Report each line of the data that has "live" somewhere in it.
*** Data to examine ***
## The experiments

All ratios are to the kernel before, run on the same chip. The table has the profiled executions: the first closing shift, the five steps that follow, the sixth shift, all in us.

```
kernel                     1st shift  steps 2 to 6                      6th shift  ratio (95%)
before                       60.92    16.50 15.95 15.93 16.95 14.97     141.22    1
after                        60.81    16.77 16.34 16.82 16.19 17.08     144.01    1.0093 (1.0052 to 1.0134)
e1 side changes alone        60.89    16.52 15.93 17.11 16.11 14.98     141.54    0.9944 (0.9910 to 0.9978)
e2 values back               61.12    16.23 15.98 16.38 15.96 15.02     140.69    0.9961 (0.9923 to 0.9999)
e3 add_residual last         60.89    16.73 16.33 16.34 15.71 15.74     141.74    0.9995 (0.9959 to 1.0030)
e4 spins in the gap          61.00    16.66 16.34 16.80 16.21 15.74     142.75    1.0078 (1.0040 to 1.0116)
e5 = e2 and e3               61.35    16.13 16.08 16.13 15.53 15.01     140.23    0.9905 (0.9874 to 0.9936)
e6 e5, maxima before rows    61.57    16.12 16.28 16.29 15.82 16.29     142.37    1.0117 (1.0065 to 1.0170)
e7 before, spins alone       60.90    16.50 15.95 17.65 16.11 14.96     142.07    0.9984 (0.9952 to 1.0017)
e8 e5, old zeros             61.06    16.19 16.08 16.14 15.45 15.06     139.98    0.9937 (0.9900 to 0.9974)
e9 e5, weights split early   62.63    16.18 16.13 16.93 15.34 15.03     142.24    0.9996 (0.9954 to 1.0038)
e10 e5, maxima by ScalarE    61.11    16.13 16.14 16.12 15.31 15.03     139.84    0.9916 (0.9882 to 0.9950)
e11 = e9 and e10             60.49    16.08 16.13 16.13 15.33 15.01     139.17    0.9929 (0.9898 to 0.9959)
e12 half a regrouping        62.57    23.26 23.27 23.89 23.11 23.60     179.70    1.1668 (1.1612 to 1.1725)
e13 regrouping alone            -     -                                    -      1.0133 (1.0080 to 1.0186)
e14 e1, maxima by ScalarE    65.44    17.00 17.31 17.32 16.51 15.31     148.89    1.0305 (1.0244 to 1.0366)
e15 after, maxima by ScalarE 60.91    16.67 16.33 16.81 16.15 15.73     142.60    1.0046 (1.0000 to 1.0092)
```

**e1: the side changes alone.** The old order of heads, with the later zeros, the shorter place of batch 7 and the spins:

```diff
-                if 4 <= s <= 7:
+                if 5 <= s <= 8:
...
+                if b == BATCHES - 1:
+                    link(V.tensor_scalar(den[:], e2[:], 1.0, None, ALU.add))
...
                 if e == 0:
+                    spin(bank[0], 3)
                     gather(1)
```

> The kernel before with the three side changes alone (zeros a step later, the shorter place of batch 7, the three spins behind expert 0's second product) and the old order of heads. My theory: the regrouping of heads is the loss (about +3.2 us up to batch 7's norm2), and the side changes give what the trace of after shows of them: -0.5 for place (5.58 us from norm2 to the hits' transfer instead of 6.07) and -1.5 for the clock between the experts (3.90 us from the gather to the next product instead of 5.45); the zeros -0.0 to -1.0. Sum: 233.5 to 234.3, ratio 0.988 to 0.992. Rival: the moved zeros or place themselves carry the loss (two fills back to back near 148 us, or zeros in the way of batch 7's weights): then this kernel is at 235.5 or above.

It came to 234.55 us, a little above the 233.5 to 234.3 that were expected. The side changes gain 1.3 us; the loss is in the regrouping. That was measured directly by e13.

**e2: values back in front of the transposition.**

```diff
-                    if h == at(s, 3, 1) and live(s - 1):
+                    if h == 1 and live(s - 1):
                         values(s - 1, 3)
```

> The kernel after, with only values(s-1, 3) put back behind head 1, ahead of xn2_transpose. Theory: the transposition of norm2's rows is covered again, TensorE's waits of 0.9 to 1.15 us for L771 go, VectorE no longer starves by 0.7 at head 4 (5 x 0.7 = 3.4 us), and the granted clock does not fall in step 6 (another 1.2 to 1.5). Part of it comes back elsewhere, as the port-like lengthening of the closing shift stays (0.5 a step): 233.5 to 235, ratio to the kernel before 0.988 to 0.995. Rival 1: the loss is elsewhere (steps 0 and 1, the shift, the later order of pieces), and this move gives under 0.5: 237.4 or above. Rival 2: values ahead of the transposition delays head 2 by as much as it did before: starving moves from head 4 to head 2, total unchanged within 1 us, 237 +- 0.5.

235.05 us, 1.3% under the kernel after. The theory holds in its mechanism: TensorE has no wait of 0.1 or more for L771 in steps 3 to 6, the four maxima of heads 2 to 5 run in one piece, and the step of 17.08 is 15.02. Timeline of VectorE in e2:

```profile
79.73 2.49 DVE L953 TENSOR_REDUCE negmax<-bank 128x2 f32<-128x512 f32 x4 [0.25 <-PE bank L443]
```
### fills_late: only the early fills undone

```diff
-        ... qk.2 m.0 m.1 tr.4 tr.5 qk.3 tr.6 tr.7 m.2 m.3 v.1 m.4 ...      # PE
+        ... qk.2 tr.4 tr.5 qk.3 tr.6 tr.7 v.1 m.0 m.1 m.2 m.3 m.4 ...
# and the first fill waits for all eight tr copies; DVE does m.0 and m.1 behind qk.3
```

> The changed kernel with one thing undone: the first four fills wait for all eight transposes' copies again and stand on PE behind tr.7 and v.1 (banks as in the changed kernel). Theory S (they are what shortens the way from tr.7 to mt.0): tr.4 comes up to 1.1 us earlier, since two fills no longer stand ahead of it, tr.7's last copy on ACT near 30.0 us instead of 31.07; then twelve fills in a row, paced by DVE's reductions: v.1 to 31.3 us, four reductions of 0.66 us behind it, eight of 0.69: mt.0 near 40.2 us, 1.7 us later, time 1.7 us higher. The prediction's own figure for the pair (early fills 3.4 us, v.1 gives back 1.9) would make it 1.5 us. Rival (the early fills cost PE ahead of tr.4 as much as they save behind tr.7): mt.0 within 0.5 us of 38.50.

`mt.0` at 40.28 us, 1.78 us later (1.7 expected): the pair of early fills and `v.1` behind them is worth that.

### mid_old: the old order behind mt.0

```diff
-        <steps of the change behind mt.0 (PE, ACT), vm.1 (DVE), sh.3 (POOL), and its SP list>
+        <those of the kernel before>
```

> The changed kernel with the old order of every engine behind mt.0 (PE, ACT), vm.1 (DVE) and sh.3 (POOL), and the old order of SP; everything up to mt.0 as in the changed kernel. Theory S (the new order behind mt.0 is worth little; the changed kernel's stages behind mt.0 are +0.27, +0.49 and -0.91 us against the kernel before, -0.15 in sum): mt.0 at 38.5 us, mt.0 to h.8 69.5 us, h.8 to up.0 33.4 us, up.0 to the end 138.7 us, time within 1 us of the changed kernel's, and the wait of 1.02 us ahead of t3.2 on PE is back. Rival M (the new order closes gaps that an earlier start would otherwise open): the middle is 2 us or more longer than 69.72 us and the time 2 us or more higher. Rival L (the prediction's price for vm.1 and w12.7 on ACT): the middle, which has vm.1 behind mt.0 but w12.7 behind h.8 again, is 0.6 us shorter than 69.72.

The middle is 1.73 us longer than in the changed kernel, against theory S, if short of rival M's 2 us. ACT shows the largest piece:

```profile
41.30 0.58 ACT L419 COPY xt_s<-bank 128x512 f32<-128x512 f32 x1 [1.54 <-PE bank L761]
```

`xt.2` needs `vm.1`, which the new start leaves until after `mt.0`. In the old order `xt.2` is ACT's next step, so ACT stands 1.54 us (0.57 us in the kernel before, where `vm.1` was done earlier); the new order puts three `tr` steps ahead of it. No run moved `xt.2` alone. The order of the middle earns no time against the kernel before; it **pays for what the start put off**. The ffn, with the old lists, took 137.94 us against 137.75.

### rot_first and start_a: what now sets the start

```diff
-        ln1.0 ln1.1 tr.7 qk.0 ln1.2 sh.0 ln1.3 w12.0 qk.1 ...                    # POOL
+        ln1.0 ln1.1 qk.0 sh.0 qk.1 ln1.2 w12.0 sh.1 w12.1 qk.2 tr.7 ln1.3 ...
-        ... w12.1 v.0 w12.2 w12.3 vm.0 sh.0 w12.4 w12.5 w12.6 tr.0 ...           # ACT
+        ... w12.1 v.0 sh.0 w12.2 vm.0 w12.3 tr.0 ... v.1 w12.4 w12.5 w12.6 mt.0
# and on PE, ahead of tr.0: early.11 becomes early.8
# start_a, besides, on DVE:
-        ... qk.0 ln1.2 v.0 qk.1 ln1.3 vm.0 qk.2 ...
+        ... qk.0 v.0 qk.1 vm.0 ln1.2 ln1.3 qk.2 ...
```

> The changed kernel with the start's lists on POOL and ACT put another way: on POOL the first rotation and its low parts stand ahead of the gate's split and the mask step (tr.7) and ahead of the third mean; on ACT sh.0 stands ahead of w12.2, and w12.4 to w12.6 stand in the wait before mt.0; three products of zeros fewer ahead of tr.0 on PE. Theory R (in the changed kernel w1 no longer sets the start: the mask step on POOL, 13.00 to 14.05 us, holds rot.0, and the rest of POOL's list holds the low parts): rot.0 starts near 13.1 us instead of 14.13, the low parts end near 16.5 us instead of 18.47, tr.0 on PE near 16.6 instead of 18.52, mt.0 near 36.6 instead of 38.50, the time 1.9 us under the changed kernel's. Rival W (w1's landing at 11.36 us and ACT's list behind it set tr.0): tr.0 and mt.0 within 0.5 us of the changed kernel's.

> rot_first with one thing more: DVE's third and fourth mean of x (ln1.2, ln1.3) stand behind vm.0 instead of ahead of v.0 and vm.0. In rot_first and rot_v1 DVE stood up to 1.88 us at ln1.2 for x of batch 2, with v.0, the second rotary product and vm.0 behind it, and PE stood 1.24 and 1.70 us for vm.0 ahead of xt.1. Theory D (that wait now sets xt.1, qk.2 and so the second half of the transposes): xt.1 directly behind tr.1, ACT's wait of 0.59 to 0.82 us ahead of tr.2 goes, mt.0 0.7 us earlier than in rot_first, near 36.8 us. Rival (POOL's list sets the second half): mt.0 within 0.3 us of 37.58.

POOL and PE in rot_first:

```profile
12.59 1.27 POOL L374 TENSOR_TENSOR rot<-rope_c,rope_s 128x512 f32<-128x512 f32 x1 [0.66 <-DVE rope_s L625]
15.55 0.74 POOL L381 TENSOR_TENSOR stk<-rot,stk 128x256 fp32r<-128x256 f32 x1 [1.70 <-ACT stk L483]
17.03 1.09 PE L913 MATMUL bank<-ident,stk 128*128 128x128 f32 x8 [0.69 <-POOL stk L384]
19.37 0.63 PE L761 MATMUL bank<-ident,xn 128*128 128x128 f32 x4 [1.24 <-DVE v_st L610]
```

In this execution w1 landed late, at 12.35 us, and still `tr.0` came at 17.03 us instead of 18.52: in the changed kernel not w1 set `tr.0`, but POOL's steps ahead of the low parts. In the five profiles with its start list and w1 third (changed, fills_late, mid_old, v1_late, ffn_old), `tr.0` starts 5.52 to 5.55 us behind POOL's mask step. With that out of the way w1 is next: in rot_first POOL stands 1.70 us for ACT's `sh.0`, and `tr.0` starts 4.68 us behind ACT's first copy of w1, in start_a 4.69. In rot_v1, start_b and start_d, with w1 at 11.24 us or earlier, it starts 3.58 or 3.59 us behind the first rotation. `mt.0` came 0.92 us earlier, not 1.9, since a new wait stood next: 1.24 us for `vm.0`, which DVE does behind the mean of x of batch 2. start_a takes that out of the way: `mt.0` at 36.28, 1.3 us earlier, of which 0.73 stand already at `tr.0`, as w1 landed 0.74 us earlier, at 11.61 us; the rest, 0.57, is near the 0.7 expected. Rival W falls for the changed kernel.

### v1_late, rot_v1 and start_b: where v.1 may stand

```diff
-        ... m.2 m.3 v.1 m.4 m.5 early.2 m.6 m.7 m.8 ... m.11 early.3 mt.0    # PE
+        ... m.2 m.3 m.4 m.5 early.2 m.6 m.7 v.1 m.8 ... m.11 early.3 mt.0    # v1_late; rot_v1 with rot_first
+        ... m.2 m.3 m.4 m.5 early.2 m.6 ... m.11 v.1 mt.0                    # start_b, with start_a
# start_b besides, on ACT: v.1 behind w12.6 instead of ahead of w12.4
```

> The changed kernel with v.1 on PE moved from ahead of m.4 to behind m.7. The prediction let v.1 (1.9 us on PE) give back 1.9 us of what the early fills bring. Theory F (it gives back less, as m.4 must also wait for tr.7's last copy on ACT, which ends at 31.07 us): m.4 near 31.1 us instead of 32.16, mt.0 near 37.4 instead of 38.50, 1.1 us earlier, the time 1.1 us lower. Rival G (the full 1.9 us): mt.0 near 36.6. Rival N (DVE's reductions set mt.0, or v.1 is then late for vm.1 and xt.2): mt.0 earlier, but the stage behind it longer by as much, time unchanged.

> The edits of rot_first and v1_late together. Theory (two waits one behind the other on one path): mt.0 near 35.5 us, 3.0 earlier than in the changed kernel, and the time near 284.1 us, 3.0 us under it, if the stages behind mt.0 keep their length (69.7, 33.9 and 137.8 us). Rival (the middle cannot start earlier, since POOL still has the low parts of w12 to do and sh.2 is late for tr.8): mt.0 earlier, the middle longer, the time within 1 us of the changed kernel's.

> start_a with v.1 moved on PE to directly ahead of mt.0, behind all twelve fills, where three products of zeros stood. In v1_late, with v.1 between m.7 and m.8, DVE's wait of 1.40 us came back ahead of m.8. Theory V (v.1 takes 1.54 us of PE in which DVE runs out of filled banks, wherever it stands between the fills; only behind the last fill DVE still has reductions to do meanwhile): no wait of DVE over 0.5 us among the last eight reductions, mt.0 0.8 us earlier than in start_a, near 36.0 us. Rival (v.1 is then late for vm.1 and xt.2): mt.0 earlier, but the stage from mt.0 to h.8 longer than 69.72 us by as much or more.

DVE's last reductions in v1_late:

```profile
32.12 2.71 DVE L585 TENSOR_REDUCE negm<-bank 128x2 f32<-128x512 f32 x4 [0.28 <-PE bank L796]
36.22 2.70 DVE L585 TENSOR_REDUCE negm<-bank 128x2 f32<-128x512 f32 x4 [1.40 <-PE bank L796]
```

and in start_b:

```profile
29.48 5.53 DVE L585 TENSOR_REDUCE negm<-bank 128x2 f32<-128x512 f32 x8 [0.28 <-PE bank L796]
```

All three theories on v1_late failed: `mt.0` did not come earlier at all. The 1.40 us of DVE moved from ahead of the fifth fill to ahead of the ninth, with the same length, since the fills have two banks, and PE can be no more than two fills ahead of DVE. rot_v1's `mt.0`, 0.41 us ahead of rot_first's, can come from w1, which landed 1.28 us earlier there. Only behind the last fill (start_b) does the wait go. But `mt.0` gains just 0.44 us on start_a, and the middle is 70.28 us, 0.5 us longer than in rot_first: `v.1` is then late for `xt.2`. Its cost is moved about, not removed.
*** End of Data to examine ***
▸ Solution for this task:
-                    if h == at(s, 3, 1) and live(s - 1):
+                    if h == 1 and live(s - 1):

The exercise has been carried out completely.